TD-LSTM(TC-LSTM), COLING 2016
Tang et al. “Effective LSTMs for Target-Dependent Sentiment Classification”

Pre-processing

download glove embedding glove.42B.300d.zip, unzip and put it in raw_data

wget https://nlp.stanford.edu/data/wordvecs/glove.42B.300d.zip
unzip glove.42B.300d.zip
mv glove.42B.300d.txt ./raw_data

pre-processing

python3 process_raw.py
python3 preprocess.py

Training

python3 train.py

Environment

python==3.6.4
keras==2.2.4
nltk==3.2.5
tensorflow=1.6.0

Data Analysis

see data_analysis.md

Performance

Note: results in the () are the performances of models with word embeddings fixed but aspect embeddings fine tuned; results in the []
are the performances of models with both word embeddings and aspect embeddings fixed

Accuracy

model	laptop(paper)	laptop	restaurant(paper)	restaurant	twitter(paper)	twitter
td_lstm		0.69905(0.7194)		0.7732(0.8008)	0.708	0.69219(0.7109)
tc_lstm		0.69122(0.6912)[0.7178]		0.7642(0.7696)[0.79375]	0.715	0.71387(0.7124)[0.72543]
ae_lstm	0.689	0.69122(0.6974)[0.69749]	0.766	0.7651(0.7625)[0.78125]		0.68497(0.68641)[0.6820]
at_lstm		0.69122(0.6880)[0.70689]		0.7678(0.7812)[0.78571]		0.67196(0.7052)[0.70086]
atae_lstm	0.687	0.69749(0.6927)[0.70376]	0.772	0.7732(0.7732)[0.78482]		0.66907(0.6965)[0.6921]
memnet	0.7237	0.52821(0.5266)[0.53448]	0.8095	0.6580(0.65)[0.65803]		0.57369(0.5751)[0.5780]
ram	0.7449	0.70376(0.7225)[0.72727]	0.8023	0.7937(0.8071)[0.81607]	0.6936	0.69653(0.71387)[0.6979]
ian	0.721	0.6865(0.7100)	0.786	0.7732(0.7821)		0.68208(0.71965)
cabasc	0.7507	0.6974(0.6990)[0.67554]	0.8089	0.7919(0.8080)[0.80357]	0.7153	0.69219(0.69508)[0.6690]

Macro-F1

model	laptop(paper)	laptop	restaurant(paper)	restaurant	twitter(paper)	twitter
td_lstm		0.64172(0.6636)		0.6653(0.6986)	0.690	0.6746(0.6898)
tc_lstm		0.62847(0.6335)[0.6666]		0.6651(0.6492)[0.70170]	0.695	0.6983(0.6848)[0.7122]
ae_lstm		0.62486(0.6435)[0.6355]		0.6419(0.6370)[0.68319]		0.66644(0.6670)[0.65437]
at_lstm		0.61267(0.6259)[0.65907]		0.6630(0.6689)[0.6676]		0.6553(0.68194)[0.6823]
atae_lstm		0.6246(0.63185)[0.6539]		0.6505(0.6657)[0.68006]		0.6651(0.67400)[0.67085]
memnet		0.38574(0.4118)[0.2322]		0.3547(0.4040)[0.3395]		0.48982(0.49209)[0.4989]
ram	0.7135	0.6474(0.6747)[0.66476]	0.7080	0.6887(0.7035)[0.72720]	0.6730	0.66536(0.69679)[0.6685]
ian		0.62007(0.6604)		0.6550(0.6768)		0.65071(0.69550)
cabasc		0.64601(0.6356)[0.5886]		0.6815(0.7201)[0.69357]		0.66790(0.67948)[0.6610]

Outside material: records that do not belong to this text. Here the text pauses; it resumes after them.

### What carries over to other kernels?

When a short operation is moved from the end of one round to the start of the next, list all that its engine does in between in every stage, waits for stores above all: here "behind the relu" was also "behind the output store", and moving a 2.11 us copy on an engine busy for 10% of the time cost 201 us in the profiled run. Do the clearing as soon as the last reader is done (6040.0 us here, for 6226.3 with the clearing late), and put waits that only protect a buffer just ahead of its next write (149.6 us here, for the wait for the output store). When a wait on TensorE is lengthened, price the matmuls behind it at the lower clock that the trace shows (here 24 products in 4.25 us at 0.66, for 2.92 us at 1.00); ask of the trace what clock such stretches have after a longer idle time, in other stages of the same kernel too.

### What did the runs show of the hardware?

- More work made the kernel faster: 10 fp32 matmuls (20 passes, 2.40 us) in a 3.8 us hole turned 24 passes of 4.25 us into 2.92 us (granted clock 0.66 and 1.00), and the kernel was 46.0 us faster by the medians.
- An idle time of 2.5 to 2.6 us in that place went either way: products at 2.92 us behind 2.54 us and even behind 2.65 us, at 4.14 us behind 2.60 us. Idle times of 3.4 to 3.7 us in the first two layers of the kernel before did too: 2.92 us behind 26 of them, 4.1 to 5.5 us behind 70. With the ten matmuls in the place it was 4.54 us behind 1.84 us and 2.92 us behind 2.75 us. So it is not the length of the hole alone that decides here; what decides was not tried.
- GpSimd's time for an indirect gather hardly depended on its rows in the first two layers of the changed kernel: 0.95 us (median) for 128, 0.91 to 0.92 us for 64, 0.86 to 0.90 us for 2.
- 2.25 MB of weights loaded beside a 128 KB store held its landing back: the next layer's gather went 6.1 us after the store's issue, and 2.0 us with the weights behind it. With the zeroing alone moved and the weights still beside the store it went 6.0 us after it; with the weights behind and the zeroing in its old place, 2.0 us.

Combining with ELMo Embedding

There are 2 ways to use ELMo in this project. Before training model, change the configuration as belows:

In config.py, set self.use_elmo to True and self.elmo_hub_url to None or https://tfhub.dev/google/elmo/2. By running train.py the tensorflow hub will download the elmo module and cached in the local temporay directory. But the module will be deleted after a machine reboot.
So, I recommend you load the elmo module locally. First, download the elmo using url: https://tfhub.dev/google/elmo/2?tf-hub-format=compressed. Then change its name to tfhub_elmo_2 (whatever you want), untar the file, and put it in the raw_data directory. It will be like:

And don’t forget to set self.use_elmo in config.py to True and self.elmo_hub_url to raw_data/tfhub_elmo_2 (the name you just renamed).

Here’s the results of combining ELMo Embedding:
glove_vs_elmo

Personal conclusion

Surprisingly, I failed to achieved similar performance as stated in the parper of Memnet. Or maybe there are bugs in the code?
TD-LSTM performs unexpectedly well.
Models with fixed embeddings are generally better than those with fine-tuned embeddings, which is consistent with the paper of RAM.
L2 regularization didn’t help.
I tried elmo embedding, but it didn’t bring a performance gain.